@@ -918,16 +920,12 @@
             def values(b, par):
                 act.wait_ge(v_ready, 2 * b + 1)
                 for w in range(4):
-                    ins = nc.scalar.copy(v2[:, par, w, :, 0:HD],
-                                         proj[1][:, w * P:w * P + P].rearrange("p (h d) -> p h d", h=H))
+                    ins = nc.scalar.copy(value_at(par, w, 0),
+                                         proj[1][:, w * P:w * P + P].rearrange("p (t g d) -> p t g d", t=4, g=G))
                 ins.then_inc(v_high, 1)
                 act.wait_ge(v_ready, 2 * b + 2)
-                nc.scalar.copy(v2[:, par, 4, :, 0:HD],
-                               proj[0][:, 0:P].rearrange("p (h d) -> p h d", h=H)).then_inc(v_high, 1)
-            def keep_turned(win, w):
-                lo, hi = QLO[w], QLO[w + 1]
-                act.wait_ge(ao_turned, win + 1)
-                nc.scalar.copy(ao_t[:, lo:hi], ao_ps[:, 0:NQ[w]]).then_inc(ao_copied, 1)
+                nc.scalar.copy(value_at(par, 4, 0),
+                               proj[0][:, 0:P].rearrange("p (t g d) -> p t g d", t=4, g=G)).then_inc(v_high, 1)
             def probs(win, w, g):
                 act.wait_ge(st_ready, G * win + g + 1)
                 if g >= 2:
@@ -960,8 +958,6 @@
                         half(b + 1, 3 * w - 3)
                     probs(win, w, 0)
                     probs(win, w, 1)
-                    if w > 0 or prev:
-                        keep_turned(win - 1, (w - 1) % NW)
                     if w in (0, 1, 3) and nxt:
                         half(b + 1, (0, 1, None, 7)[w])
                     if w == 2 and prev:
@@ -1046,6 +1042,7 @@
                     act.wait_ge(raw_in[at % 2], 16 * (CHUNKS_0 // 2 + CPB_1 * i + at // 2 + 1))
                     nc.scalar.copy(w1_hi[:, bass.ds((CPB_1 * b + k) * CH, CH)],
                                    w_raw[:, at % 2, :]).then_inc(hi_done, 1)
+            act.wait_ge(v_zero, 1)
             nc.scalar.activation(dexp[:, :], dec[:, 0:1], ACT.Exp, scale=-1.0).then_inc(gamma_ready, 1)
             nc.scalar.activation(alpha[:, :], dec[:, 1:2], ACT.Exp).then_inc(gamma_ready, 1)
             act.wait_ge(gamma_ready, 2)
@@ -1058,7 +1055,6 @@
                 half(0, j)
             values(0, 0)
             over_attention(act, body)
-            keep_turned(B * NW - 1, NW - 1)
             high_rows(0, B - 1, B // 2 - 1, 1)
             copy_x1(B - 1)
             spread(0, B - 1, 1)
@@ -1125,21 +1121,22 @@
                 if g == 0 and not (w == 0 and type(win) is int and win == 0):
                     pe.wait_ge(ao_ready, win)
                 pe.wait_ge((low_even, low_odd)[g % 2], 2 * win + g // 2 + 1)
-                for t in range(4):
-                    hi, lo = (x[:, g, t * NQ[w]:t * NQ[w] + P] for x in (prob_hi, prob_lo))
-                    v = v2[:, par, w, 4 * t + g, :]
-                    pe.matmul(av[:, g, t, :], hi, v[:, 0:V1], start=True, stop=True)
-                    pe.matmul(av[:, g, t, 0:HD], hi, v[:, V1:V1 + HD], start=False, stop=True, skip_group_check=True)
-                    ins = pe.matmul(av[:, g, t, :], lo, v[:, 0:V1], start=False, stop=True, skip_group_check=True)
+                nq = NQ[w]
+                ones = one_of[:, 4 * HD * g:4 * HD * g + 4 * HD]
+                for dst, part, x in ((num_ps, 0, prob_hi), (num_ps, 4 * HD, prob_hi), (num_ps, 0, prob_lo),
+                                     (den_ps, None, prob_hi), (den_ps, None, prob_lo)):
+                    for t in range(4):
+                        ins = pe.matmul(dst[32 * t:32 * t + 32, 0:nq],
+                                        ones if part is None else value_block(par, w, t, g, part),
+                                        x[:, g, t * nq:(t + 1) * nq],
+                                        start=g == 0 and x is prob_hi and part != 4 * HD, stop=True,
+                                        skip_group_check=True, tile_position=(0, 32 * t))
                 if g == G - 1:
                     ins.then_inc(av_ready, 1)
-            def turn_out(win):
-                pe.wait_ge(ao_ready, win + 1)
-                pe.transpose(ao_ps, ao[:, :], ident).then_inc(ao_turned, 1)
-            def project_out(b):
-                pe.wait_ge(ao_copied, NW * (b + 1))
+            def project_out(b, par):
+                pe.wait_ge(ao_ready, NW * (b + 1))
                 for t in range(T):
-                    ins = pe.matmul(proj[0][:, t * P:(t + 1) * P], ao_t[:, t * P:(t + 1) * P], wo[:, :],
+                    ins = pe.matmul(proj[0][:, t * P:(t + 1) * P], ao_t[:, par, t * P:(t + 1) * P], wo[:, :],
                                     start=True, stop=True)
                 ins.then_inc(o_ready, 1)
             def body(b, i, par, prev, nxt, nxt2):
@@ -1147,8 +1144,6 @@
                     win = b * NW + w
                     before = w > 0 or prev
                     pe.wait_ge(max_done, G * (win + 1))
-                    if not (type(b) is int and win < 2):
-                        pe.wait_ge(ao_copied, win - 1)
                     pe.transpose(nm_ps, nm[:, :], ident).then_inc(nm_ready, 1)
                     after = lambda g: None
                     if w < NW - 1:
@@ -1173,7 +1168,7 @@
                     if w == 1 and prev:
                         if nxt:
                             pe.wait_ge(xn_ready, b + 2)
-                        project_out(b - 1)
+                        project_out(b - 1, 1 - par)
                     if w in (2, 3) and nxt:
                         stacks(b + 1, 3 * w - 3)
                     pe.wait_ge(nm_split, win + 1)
---
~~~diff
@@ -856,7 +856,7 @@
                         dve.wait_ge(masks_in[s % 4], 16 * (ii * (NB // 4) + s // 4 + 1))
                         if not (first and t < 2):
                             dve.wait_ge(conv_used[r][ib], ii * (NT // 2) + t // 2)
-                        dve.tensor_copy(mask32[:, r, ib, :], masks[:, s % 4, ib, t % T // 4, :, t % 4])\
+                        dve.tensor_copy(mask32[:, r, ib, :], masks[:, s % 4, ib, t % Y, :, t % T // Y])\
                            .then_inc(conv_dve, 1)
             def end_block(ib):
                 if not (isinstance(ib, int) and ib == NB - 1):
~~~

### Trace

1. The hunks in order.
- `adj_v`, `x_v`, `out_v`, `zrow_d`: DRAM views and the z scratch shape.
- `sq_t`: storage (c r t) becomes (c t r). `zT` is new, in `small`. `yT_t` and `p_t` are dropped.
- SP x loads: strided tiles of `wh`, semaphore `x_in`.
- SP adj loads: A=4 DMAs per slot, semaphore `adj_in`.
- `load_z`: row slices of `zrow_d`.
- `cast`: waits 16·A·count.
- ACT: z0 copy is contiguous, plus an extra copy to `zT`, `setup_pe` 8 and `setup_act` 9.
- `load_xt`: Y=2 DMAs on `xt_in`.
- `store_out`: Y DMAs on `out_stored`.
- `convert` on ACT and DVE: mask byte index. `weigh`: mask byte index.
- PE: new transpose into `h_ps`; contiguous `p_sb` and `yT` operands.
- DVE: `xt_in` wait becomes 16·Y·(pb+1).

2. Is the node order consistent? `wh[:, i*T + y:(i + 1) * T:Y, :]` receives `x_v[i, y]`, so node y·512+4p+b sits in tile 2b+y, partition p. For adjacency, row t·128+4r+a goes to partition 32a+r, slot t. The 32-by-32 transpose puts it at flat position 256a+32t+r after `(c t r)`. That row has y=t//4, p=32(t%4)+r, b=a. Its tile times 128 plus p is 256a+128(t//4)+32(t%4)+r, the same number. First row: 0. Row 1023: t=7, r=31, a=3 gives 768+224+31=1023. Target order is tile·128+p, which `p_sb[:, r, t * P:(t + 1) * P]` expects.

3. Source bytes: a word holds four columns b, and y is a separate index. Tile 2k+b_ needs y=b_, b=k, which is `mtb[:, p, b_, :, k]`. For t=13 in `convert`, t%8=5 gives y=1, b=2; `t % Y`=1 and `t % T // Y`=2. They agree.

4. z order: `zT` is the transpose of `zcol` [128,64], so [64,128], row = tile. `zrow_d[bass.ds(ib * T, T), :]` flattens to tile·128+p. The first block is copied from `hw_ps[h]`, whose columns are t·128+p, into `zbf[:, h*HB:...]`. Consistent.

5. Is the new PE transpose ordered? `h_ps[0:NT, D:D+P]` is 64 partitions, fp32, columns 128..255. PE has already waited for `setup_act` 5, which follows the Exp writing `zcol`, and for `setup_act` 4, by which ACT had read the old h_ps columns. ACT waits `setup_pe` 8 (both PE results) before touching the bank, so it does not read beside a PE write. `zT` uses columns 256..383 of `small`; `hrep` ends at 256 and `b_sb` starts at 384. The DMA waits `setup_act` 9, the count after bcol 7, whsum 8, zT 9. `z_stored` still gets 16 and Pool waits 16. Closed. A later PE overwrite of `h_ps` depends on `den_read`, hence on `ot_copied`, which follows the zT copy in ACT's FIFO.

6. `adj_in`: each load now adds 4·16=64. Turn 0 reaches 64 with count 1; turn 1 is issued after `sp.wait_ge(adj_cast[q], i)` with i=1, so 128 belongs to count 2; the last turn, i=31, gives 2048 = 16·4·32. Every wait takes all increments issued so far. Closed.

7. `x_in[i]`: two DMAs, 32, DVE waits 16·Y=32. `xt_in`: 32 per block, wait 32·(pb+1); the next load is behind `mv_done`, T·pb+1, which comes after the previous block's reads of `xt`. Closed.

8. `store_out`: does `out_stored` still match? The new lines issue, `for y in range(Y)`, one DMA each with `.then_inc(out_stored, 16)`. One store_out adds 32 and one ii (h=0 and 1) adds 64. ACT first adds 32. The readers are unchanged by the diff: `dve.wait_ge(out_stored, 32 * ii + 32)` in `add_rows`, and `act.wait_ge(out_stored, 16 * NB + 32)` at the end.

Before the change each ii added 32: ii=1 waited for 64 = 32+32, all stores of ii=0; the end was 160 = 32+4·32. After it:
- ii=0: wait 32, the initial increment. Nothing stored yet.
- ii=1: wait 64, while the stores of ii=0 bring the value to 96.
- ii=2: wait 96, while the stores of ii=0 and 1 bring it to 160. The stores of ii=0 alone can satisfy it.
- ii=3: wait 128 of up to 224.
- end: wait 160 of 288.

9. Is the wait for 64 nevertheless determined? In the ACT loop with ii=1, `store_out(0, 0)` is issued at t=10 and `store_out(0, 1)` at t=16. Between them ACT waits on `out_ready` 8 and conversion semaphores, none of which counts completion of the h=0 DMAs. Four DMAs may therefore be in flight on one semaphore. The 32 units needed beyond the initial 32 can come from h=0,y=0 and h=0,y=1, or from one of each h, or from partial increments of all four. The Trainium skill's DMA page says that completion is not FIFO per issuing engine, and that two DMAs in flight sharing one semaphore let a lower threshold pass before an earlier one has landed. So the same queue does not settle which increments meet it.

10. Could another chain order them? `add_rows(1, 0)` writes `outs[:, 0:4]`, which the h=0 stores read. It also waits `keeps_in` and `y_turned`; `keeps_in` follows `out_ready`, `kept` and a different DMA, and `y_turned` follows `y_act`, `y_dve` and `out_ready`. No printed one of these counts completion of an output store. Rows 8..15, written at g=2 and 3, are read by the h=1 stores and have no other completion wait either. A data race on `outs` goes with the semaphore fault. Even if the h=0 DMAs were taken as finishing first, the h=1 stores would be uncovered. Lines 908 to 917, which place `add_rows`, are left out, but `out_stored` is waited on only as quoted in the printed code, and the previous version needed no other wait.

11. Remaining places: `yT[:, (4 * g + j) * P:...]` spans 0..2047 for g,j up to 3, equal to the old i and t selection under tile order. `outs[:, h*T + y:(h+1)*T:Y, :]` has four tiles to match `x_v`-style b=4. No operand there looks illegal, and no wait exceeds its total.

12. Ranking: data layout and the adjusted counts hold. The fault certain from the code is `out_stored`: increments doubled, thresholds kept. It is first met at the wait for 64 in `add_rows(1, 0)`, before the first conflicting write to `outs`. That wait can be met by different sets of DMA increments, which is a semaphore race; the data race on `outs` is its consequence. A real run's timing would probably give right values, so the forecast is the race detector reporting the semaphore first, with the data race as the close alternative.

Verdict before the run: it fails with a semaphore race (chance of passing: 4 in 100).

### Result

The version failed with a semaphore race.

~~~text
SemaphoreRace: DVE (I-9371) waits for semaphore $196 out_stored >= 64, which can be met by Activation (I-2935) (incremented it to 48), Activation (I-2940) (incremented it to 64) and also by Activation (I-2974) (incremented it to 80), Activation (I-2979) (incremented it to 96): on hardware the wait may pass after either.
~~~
==
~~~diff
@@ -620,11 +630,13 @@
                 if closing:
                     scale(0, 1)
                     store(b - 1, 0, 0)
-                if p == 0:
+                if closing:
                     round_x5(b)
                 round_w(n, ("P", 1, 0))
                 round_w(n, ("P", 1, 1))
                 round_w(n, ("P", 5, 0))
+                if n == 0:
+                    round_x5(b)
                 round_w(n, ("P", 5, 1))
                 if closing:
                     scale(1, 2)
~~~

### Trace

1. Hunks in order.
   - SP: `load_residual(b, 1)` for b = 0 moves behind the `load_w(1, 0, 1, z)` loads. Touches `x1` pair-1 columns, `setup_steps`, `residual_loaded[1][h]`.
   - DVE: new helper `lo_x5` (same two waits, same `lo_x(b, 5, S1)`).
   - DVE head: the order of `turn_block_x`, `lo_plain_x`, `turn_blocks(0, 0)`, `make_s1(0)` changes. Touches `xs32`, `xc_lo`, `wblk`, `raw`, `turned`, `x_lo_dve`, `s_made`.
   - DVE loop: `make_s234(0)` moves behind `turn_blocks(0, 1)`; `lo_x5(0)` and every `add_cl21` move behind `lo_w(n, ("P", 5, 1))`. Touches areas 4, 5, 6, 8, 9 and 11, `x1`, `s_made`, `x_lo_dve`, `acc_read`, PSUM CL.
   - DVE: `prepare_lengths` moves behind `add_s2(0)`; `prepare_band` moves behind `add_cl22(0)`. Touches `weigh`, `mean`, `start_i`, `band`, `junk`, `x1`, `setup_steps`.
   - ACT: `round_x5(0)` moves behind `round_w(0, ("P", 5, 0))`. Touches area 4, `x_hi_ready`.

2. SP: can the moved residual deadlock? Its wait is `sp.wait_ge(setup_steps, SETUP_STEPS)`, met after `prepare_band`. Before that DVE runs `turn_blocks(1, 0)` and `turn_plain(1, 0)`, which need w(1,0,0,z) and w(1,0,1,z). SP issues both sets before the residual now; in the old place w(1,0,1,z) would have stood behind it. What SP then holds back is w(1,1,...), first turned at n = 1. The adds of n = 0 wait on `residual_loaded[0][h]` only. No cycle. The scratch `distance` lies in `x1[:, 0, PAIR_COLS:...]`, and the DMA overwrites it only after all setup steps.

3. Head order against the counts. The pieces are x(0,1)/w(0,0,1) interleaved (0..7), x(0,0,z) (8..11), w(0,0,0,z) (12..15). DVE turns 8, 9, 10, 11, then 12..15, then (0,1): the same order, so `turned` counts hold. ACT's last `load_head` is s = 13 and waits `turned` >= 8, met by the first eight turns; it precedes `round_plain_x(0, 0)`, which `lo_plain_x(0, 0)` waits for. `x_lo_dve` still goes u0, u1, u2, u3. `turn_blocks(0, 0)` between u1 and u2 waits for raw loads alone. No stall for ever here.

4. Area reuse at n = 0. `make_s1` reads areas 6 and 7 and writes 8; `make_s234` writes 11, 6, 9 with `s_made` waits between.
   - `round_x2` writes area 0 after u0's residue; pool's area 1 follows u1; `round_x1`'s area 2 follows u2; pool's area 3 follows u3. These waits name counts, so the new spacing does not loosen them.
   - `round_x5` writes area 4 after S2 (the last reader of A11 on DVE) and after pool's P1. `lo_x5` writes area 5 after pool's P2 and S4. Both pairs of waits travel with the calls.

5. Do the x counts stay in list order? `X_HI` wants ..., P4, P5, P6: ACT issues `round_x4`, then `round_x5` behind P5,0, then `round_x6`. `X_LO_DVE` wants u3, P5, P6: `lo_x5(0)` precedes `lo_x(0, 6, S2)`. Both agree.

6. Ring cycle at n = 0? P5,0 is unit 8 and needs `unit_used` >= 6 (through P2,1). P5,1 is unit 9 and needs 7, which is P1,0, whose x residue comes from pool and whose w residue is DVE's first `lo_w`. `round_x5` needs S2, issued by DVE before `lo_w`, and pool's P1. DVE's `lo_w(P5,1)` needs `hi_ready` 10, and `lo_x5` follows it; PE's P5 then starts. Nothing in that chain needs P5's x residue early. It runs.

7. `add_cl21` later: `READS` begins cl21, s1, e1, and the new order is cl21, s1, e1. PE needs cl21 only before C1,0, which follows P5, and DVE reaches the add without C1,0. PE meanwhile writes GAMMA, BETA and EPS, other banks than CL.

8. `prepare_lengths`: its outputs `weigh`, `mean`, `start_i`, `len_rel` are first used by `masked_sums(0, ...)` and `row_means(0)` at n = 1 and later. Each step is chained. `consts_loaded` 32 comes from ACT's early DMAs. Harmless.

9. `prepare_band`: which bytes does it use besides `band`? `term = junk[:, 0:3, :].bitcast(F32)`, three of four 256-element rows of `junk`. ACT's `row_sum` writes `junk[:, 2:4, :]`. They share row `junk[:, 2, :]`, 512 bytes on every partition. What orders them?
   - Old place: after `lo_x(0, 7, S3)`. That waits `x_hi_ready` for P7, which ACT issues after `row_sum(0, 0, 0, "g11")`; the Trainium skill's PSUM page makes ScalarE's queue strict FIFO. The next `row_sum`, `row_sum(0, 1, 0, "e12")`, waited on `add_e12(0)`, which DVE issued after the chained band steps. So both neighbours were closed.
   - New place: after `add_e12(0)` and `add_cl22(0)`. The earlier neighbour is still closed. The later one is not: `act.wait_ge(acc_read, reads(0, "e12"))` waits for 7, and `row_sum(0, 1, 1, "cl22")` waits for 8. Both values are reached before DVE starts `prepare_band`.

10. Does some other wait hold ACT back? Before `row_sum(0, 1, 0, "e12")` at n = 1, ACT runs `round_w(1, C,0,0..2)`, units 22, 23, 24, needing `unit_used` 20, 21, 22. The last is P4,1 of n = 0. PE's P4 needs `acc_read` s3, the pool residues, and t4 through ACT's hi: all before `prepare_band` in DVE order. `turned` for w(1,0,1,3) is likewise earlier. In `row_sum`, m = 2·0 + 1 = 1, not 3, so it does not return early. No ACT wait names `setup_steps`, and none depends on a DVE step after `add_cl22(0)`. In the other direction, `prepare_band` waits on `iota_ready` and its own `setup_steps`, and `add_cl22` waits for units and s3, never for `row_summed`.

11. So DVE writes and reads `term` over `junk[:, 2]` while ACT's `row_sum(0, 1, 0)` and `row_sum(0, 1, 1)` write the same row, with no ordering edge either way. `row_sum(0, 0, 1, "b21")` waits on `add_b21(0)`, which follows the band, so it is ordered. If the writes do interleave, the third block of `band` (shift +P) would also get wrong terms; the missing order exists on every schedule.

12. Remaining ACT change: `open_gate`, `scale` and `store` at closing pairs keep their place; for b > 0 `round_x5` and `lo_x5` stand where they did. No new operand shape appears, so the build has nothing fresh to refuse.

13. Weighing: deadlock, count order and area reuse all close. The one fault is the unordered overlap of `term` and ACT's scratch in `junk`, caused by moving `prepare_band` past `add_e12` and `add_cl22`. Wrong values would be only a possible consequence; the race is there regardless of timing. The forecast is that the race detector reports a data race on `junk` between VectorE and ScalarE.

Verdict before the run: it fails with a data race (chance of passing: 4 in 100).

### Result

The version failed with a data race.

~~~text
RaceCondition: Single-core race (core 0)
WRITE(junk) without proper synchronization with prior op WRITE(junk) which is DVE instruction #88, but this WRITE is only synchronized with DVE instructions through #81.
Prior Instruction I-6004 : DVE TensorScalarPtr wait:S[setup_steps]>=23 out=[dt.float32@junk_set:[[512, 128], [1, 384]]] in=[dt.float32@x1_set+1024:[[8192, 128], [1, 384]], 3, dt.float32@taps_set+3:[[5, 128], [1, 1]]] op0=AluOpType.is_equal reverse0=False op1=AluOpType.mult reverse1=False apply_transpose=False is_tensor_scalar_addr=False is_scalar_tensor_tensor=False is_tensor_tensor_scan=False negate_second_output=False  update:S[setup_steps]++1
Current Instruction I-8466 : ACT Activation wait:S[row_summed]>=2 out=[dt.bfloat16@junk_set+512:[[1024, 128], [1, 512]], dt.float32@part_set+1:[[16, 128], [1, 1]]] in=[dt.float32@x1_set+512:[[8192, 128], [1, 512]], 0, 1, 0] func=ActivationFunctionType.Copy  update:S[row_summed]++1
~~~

**EXERCISE**
Each line of the records with the word "areas" in it is to be copied.

**EXPECTED OUTPUT**
   - DVE loop: `make_s234(0)` moves behind `turn_blocks(0, 1)`; `lo_x5(0)` and every `add_cl21` move behind `lo_w(n, ("P", 5, 1))`. Touches areas 4, 5, 6, 8, 9 and 11, `x1`, `s_made`, `x_lo_dve`, `acc_read`, PSUM CL.
4. Area reuse at n = 0. `make_s1` reads areas 6 and 7 and writes 8; `make_s234` writes 11, 6, 9 with `s_made` waits between.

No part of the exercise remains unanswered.